Test1<-c("Everything is normal","It is all sunny","Its raining cats and dogs","Mild")

Test2<-c("Everything is normal","It is thundering","Its raining cats and dogs","Cloudy")

Filtered<-data.frame(Test1,Test2)

预期输出:

Number the same: 2
Number present in Test1 and not in Test2: 2
Number present in Test2 and not in Test1: 2

我还想看看哪些字符串不同,以便其他预期输出应如下(并且也是原始数据帧的一部分)

Same<-c("Everything is normal","Its raining cats and dogs")
OnlyInA<-c("It is all sunny")
OnlyInB<-c("It is thundering","Cloudy")

我尝试过:

Filtered$Same<-intersect(Filtered$A,Filtered$B)
Filtered$InAButNotB<-setdiff(Filtered$A,Filtered$B)

但是当我尝试最后一行时,我得到错误替换有127行,数据有400(如果我使用更长的数据集)。

我想这是因为我只返回有差异的行,所以列不匹配。我如何NA与setdiff没有差异的行,以便我可以将其保留在原始数据框中?

2 个答案:

答案 0 :(得分:1)

基础R outer函数将函数应用于两个向量的每个元素的每个组合。因此,将outer'=='一起使用会比较每个向量的每个元素:

Test1<-c("Everything is normal","It is all sunny","Its raining cats and dogs")
Test2<-c("Everything is normal","It is thundering","Its raining cats and dogs","Cloudy")
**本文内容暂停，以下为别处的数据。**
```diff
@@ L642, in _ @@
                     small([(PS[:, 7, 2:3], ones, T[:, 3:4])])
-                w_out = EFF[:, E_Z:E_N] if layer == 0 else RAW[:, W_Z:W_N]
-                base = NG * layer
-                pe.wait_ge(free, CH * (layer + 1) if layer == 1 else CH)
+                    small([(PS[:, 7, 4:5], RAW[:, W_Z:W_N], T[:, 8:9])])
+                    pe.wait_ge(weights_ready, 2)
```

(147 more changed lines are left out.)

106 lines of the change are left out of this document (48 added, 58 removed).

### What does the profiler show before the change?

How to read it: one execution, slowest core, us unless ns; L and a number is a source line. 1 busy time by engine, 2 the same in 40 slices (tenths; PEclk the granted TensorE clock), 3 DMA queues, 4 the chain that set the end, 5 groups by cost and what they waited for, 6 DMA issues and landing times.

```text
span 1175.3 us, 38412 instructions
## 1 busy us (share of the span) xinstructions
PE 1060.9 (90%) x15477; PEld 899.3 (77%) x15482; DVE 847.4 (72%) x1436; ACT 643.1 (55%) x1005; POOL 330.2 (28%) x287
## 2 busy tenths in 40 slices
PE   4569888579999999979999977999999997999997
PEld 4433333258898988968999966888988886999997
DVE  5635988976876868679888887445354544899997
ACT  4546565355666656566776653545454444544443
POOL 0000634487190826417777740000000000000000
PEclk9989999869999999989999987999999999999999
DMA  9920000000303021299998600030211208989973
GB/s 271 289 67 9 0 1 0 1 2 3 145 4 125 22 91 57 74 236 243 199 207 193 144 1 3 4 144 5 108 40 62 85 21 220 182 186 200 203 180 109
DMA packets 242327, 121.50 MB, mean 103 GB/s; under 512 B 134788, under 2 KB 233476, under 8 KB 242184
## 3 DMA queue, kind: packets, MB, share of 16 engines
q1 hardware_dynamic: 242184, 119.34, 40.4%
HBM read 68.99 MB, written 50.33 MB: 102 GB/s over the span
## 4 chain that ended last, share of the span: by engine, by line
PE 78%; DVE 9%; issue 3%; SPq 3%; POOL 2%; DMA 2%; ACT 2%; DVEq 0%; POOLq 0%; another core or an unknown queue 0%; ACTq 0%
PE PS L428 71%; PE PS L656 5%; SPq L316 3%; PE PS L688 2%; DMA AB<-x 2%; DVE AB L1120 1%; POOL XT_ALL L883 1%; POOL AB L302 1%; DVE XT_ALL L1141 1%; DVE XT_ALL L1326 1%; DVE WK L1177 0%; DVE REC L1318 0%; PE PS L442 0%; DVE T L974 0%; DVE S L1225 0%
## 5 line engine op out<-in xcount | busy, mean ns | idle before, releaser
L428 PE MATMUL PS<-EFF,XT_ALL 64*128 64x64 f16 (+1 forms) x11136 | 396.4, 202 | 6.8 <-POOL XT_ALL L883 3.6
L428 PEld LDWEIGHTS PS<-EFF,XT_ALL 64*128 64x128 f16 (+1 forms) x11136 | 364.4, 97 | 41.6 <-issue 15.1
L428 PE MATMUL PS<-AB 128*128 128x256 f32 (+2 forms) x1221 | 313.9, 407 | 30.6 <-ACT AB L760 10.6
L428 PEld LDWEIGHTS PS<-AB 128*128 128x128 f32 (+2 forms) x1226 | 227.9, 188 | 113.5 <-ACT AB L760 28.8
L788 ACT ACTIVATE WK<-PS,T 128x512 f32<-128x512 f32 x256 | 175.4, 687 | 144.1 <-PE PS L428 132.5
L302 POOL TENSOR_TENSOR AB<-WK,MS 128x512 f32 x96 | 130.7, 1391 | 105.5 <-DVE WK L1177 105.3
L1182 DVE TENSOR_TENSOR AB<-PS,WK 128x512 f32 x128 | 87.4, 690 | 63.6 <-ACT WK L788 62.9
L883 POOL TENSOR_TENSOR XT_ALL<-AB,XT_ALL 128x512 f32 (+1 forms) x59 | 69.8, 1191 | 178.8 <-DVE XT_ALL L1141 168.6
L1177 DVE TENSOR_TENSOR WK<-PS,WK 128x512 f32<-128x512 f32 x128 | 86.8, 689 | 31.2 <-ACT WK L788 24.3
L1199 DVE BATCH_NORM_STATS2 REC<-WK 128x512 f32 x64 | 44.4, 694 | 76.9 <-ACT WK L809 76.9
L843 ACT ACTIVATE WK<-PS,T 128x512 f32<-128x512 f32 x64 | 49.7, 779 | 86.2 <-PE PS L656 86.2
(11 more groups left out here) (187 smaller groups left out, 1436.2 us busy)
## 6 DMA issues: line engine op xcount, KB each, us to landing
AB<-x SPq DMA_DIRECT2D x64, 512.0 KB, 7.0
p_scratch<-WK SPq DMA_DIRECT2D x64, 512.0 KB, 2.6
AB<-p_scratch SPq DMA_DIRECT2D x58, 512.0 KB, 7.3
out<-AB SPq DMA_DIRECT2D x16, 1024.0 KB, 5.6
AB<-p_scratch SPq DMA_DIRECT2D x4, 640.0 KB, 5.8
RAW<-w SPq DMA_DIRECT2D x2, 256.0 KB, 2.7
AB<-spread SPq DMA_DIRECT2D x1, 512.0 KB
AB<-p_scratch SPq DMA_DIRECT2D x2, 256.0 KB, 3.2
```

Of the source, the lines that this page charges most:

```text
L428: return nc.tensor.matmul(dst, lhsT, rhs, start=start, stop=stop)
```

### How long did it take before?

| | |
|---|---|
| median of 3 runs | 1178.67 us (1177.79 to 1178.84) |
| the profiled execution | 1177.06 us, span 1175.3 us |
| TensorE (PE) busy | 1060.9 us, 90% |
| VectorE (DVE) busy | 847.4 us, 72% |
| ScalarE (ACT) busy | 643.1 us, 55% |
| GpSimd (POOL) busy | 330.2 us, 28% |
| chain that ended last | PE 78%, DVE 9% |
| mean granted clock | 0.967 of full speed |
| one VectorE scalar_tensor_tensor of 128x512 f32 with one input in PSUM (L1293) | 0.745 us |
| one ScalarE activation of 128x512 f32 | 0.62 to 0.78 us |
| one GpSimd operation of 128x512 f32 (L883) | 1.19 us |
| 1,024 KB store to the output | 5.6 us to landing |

# test each element in Test1 for equality with each element in Test2
compare <- outer(Test1, Test2, '==') 

# calculate overlaps and uniques
overlaps <- sum(compare) # number of overlaps: 2
unique.test1 <- (rowSums(compare) == 0) # in Test1 but not Test2
unique.test2 <- (colSums(compare) == 0) # in Test2 but not Test1

# return uniques
OnlyInA <- Test1[unique.test1]
OnlyInB <- Test2[unique.test2]
same <- Test1[rowSums(compare) == 1]

# counts
n.unique.a <- sum(unique.test1)
n.unique.b <- sum(unique.test2)

或者,%in%运算符也适用于此类事物:

Test1[Test1 %in% Test2]
[1] "Everything is normal"      "Its raining cats and dogs"
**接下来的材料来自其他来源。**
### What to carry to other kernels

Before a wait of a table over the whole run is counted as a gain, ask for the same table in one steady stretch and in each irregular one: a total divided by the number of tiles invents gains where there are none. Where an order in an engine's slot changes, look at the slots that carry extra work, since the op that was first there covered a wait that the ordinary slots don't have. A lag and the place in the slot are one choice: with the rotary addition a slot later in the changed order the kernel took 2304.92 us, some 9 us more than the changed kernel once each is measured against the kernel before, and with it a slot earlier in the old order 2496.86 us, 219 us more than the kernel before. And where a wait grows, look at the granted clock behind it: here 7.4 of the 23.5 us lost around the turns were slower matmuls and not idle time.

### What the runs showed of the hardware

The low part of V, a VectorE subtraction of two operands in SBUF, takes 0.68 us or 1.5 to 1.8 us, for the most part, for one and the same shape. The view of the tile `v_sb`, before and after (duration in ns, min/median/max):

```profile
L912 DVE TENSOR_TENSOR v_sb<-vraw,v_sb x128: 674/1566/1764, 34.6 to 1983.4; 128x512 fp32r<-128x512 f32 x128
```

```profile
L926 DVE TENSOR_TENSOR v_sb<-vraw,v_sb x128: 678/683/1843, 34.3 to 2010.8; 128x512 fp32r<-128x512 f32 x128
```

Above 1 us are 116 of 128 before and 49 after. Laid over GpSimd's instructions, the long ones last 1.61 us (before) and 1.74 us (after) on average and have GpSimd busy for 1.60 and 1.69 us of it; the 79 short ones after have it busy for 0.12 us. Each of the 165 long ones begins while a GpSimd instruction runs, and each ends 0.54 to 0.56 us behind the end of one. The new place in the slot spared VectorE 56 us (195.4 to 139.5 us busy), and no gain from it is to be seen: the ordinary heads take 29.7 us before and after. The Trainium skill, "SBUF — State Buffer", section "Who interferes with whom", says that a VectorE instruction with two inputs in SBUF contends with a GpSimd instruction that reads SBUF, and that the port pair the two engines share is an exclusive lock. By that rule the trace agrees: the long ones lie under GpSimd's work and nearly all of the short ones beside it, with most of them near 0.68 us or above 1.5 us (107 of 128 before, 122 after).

Test1[!(Test1 %in% Test2)]
[1] "It is all sunny"

Test2[!(Test2 %in% Test1)]
[1] "It is thundering" "Cloudy"    

答案 1 :(得分:0)

使用tidyverse函数,您可以尝试类似:

Filtered %>%
  summarise(comm = sum(Test1 %in% Test2),
            InA = sum(!(Test1 %in% Test2)),
            InB = sum(!(Test2 %in% Test1)))

虽然,对于处理向量,如果您只对聚合计数感兴趣,您也可以尝试以下方法

length(intersect(Test1,Test2))
length(setdiff(Test1,Test2))